В комнате было темно. Я остановилась на пороге, дожидаясь, пока глаза не привыкнут к полумраку, но мать, едва успев войти, высекла огонь и зажгла свечи.

– Хуана, входи и закрой дверь. Сквозит.

С трудом преодолевая необъяснимый страх, я шагнула в комнату. В отблесках света я увидела старый ткацкий станок в углу, стол, стулья и полуразвалившийся трон. Ничто не напоминало комнату больной, заваленную лекарствами и пропитанную запахом болезни, и я со вздохом облегчения повернулась к стоявшей у кровати матери.

Тянулись долгие секунды. В полной тишине мать глядела на почти неразличимую фигуру под грудой одеял. Затем я услышала, как она почти шепотом позвала:

– Мама?

Вновь наступила глубокая тишина. Потом мать посмотрела на меня и жестом подозвала к себе.

Я подошла к постели и замерла.

Виднелись лишь голова и верхняя часть тела бабушки, возлежавшей на подушках. Пряди бесцветных волос падали на ввалившуюся, казавшуюся бездыханной грудь. На восковом лице отчетливо выделялись очертания костей черепа, потемневшие веки были опущены. Она выглядела столь неподвижной, столь невещественной, что мне показалось, будто она уже умерла. Я заставила себя шагнуть ближе, и какой-то звук – возможно, шорох моих пальцев о полог кровати или стук каблуков – разбудил ее. Глаза цвета застывшего моря медленно открылись, в меня уперся остекленевший взгляд. Иссохшие губы пошевелились, и раздался едва слышный шепот:

– Eres mi alma.

«Ты моя душа».

– Нет, – поправила мать. – Это Хуана, мама. Твоя внучка. – Она тихо обратилась ко мне: – Hija, выйди на свет. Пусть она тебя увидит.

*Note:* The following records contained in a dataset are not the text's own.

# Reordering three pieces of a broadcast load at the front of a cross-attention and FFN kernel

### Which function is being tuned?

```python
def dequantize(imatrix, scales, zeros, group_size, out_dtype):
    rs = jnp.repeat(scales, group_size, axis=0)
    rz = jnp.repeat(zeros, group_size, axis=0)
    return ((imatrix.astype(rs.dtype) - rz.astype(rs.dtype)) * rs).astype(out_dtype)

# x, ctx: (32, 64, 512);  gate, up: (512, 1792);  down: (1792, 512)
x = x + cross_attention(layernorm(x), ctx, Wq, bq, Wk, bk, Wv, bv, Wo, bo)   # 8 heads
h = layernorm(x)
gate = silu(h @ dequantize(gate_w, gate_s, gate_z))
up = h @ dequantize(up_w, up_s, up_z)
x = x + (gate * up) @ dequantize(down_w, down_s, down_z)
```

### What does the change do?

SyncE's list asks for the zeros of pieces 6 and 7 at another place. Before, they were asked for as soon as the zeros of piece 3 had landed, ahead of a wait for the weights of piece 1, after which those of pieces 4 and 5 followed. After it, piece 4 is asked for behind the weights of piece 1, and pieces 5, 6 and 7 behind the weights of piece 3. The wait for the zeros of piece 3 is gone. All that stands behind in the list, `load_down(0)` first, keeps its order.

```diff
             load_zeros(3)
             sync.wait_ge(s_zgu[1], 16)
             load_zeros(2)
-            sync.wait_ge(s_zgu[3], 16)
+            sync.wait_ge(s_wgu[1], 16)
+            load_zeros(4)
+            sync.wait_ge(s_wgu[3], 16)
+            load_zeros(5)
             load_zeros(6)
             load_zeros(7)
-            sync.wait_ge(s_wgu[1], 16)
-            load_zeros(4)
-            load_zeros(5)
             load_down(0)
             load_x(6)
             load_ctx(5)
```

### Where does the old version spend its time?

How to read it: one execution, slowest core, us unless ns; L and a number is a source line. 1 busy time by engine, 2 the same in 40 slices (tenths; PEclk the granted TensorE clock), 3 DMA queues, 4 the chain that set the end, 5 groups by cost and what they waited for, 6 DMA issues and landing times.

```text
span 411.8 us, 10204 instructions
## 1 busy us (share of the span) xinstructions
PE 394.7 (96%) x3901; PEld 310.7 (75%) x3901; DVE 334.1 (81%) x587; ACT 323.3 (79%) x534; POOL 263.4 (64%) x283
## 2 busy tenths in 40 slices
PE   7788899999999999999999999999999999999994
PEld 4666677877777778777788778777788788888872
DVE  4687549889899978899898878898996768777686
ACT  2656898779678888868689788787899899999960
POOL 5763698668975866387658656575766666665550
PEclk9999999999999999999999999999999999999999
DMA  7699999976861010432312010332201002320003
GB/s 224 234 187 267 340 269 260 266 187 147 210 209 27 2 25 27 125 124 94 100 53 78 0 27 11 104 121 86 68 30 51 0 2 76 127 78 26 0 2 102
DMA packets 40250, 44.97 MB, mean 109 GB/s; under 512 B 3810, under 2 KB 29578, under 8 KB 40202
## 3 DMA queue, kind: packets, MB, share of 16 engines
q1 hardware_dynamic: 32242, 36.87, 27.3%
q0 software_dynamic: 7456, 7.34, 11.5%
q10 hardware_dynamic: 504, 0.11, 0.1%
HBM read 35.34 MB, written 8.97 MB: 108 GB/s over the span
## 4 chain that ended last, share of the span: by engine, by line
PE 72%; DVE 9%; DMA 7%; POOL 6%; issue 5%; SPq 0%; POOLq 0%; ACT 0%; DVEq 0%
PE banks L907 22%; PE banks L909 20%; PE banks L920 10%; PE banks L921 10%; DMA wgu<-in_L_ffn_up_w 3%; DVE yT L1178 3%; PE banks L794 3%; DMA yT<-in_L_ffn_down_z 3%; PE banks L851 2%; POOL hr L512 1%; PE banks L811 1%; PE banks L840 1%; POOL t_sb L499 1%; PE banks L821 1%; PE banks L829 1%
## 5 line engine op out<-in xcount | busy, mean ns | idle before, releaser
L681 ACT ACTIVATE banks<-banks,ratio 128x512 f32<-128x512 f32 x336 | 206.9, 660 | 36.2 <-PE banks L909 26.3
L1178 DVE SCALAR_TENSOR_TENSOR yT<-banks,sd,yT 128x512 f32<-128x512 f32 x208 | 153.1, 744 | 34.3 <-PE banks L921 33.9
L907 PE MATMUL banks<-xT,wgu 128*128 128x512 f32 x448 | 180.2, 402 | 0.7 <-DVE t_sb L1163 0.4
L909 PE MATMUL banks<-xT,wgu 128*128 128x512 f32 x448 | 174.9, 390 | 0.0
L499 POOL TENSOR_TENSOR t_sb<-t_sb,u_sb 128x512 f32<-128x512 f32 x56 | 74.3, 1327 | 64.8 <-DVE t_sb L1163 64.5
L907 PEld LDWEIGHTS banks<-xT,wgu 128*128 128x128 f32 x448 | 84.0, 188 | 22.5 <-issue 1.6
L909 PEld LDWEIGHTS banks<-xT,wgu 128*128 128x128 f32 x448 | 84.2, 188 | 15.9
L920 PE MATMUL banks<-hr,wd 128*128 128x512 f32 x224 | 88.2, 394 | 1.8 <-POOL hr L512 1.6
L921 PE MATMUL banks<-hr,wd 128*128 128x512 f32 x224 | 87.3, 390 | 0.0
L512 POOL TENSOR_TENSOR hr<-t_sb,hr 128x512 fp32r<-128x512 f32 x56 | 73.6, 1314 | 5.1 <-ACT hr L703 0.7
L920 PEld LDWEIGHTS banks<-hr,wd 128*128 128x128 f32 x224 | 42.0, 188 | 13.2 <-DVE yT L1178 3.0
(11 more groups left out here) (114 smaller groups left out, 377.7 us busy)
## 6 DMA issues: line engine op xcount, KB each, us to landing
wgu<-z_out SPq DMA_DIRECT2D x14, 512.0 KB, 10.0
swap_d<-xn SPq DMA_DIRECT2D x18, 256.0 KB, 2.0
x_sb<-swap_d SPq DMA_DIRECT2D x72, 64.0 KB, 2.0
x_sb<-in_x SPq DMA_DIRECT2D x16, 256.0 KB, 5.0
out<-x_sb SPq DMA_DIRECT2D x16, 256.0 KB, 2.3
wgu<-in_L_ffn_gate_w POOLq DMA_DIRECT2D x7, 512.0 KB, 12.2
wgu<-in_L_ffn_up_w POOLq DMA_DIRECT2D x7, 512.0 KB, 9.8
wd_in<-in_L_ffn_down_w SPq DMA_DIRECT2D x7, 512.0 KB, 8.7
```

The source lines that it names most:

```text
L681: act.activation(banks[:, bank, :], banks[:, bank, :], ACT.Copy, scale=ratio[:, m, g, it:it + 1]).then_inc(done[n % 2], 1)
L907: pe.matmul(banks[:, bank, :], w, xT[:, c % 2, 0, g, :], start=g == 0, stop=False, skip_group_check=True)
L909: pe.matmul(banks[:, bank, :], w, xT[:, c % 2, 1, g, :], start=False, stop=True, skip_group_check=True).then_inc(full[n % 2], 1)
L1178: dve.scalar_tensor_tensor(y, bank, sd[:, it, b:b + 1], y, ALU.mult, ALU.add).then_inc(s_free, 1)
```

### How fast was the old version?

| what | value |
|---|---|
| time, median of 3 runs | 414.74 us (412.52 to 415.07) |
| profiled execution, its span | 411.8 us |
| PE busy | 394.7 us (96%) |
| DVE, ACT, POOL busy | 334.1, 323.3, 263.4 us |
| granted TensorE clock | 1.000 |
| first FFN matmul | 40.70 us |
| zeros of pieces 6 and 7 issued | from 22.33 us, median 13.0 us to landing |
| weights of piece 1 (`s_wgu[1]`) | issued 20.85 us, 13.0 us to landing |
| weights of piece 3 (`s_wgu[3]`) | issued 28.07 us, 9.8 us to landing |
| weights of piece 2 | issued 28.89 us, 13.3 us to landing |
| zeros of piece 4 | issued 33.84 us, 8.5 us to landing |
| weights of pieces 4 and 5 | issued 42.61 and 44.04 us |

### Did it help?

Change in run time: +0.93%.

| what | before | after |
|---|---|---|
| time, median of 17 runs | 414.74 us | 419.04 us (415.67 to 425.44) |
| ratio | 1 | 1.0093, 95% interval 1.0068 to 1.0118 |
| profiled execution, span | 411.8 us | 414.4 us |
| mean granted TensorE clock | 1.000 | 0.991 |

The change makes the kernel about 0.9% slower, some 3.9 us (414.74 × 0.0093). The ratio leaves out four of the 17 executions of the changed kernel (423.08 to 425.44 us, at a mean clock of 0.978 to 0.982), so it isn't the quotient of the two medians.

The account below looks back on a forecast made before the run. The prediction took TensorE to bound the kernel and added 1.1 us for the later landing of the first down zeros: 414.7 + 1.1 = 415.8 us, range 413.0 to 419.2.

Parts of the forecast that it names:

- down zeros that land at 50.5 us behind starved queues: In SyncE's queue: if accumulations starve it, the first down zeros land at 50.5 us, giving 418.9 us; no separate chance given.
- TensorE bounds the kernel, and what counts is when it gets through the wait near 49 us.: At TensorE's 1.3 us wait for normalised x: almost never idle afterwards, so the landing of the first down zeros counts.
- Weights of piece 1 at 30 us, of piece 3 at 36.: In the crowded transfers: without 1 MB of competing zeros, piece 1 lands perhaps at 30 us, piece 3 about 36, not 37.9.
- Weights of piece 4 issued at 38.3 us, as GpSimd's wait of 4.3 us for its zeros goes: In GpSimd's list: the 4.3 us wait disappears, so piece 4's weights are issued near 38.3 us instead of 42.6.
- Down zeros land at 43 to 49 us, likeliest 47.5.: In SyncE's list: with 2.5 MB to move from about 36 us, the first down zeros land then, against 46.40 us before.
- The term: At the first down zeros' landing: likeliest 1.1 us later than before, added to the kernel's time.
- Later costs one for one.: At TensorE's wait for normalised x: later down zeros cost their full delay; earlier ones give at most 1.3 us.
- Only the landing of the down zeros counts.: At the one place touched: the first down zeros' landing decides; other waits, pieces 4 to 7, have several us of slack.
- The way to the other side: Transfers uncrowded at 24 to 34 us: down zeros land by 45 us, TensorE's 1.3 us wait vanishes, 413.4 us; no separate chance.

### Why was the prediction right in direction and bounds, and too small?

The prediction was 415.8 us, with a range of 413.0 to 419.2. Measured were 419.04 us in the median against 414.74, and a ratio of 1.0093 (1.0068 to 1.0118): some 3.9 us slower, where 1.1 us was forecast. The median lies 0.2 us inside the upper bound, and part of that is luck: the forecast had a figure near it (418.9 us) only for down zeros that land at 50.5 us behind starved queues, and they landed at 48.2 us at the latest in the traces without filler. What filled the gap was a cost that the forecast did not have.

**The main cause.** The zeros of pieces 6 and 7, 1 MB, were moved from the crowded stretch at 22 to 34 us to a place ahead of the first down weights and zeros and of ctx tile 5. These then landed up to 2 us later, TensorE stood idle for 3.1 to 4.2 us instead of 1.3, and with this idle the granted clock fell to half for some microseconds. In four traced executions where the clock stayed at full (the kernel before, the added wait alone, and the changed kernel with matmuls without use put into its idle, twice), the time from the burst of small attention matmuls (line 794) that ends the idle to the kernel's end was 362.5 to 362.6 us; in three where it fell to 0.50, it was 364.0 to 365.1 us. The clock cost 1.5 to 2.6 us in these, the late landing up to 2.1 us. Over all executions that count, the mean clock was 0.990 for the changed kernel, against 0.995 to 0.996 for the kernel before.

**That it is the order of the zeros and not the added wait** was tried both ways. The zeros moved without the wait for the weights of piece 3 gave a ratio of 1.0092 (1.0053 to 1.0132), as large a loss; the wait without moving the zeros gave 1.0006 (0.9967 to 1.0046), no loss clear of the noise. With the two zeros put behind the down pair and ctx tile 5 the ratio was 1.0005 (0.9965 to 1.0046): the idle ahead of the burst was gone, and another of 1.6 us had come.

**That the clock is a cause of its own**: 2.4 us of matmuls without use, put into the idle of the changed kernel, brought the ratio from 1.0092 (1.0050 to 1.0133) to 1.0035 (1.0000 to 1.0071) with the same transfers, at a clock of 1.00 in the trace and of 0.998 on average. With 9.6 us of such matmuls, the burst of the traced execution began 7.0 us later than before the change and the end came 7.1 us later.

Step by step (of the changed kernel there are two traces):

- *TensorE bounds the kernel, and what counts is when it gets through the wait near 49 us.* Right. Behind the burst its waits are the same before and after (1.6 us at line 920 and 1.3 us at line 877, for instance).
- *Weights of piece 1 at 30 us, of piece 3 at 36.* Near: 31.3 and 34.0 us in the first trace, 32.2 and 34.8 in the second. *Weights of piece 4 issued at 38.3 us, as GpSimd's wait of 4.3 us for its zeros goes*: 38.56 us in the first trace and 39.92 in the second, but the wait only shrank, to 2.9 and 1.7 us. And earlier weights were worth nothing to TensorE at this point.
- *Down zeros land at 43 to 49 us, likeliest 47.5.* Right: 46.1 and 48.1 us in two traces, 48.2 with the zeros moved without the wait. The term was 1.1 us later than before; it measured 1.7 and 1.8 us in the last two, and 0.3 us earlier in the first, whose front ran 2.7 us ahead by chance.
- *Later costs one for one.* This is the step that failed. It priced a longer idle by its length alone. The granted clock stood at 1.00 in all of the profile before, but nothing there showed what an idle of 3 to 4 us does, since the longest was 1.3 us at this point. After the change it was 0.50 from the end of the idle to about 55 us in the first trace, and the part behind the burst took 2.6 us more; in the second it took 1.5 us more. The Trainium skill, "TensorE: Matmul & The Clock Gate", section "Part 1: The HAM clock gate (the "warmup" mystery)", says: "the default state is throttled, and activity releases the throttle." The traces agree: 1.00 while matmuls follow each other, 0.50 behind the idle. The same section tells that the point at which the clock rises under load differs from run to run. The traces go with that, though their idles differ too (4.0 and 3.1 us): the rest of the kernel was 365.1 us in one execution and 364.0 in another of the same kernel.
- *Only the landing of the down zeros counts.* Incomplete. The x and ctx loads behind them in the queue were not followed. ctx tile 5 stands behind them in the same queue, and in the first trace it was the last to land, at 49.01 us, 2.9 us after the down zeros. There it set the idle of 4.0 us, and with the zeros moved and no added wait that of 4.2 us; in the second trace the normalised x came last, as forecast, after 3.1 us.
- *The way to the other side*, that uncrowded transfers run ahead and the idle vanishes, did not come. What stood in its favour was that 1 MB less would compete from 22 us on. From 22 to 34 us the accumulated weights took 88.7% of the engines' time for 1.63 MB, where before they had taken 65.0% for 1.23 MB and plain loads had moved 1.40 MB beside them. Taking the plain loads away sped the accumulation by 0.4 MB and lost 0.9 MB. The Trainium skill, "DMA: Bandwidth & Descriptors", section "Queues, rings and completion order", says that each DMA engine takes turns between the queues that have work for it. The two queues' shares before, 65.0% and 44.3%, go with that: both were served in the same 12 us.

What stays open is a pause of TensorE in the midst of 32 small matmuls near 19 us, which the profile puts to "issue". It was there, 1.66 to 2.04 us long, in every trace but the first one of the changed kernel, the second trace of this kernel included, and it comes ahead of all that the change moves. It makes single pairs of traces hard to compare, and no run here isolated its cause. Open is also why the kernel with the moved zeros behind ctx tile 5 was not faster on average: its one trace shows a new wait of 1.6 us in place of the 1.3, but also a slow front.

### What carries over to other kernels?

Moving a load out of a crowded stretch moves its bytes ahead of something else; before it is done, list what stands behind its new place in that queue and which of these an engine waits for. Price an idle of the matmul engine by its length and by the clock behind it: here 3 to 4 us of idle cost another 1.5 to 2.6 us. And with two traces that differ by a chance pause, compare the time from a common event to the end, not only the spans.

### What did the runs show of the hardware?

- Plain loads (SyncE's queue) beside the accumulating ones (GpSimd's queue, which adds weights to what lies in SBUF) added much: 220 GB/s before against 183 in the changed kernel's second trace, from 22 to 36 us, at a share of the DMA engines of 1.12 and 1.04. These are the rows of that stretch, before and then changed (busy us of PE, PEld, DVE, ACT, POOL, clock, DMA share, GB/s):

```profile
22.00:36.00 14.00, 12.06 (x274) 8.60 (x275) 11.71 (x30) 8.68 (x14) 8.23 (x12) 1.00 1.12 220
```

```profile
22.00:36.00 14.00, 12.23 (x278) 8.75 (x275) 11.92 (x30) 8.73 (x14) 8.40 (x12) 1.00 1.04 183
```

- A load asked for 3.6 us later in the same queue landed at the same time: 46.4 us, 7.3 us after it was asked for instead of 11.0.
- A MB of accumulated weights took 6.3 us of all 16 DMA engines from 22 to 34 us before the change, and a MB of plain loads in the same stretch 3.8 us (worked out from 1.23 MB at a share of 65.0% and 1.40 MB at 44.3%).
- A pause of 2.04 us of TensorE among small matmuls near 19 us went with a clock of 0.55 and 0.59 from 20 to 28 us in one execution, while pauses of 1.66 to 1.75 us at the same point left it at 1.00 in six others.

Я двинулась вокруг кровати. Голова бабушки поворачивалась следом за мной; у меня волосы шевелились на затылке, и я с трудом подавляла желание отвернуться. Не хотелось встречаться с ее пронизывающим взглядом, видеть таившиеся в ее глазах кошмары.

А потом я услышала слабый голос, словно доносившийся из бездны:

– Почему ты боишься?

Я подняла взгляд, и отчаянно бьющееся сердце в моей груди вдруг успокоилось.

Никогда еще я не видела столь невыразимой муки. В глазах бабушки читался весь ужас вечной ночи, безжалостное, не несущее облегчения одиночество. Вынужденная страдать от заточения, какого не могла вынести ни одна живая душа, она умоляла о милосердии, о быстрой смерти, которая положила бы конец бессмысленному существованию.